→ What this task involves
All lines holding the word "pool" should be located in the records and copied.

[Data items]
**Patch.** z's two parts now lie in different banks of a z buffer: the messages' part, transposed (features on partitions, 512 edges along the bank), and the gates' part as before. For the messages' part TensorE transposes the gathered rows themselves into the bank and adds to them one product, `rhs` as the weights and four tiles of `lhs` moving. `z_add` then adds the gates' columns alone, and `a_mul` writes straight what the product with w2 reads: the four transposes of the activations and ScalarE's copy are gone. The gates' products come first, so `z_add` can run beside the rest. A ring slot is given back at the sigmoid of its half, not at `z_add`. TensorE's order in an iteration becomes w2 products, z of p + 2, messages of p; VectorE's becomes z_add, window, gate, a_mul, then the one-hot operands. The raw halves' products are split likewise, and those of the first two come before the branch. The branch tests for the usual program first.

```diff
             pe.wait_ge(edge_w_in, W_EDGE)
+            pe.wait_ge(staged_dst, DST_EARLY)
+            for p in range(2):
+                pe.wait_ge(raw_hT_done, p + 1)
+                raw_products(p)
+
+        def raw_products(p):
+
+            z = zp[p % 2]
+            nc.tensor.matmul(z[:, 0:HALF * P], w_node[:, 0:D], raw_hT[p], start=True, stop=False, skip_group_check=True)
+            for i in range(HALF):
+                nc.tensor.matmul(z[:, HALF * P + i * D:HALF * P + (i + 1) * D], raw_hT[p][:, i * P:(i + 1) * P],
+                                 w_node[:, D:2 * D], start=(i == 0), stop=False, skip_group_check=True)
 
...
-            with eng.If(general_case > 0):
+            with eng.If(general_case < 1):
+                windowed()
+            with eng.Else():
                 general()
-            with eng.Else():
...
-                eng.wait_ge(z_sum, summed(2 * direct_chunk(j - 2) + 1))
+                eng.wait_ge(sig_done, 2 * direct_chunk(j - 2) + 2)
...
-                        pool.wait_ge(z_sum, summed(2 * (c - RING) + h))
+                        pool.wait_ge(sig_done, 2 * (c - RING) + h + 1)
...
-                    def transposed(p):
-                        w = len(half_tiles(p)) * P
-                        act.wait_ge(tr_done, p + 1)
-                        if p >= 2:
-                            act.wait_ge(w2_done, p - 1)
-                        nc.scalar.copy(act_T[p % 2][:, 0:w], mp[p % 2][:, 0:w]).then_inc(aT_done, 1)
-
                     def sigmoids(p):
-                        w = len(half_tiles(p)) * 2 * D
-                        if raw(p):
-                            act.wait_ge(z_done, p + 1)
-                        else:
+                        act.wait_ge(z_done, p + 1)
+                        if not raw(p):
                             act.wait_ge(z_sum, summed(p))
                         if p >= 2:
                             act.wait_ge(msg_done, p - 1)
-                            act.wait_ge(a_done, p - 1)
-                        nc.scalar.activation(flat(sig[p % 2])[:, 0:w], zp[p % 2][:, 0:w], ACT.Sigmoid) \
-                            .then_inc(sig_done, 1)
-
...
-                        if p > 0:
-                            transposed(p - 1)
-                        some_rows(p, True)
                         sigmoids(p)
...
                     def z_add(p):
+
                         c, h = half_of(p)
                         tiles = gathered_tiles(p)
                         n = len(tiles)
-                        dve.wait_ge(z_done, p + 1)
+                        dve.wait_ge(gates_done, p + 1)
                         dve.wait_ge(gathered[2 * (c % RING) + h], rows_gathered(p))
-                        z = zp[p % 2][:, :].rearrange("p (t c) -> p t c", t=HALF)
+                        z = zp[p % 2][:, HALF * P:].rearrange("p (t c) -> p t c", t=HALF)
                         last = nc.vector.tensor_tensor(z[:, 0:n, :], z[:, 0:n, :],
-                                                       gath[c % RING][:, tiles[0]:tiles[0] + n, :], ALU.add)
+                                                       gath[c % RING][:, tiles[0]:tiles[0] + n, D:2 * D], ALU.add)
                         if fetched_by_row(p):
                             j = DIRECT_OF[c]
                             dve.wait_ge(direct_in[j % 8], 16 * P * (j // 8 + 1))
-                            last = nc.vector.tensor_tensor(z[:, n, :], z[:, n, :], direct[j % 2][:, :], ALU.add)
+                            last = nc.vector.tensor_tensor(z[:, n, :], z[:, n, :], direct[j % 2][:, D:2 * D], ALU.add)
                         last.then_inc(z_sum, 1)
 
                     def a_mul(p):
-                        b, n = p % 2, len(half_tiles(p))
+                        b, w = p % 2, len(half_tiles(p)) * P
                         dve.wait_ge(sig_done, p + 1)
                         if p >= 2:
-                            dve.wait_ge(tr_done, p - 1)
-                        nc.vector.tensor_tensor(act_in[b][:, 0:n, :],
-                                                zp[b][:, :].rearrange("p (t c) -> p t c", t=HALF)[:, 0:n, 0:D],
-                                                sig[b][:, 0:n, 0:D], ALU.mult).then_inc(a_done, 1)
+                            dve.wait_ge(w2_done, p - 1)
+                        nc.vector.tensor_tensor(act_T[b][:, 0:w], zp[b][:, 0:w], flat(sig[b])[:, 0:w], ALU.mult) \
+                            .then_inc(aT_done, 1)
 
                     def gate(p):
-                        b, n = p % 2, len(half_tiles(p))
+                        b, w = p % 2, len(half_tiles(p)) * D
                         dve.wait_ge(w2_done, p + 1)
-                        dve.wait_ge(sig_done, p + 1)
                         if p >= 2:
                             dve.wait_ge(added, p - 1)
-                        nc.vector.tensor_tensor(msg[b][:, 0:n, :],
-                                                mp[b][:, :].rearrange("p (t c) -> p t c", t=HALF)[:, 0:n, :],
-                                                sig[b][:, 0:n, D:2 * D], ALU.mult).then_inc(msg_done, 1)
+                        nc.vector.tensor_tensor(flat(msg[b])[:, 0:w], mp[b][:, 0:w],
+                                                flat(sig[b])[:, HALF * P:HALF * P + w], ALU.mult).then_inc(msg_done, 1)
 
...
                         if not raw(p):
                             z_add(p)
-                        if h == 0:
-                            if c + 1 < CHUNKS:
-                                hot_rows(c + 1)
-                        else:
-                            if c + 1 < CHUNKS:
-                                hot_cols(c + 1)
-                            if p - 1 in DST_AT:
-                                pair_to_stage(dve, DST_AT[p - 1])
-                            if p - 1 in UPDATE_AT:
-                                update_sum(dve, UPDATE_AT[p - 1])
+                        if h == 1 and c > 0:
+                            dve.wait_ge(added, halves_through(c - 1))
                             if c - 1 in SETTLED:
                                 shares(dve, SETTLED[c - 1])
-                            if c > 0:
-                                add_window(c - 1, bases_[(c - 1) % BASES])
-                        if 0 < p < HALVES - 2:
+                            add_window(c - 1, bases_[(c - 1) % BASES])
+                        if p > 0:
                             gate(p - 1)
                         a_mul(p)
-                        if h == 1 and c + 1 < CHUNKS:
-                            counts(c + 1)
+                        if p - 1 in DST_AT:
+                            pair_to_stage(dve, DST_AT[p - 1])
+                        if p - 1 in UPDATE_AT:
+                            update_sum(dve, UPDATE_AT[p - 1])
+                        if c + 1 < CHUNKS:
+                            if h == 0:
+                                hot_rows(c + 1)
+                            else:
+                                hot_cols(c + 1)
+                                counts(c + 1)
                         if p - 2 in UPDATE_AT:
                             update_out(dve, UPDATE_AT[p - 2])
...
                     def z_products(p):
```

→ Exercise result
-                        pool.wait_ge(z_sum, summed(2 * (c - RING) + h))
+                        pool.wait_ge(sig_done, 2 * (c - RING) + h + 1)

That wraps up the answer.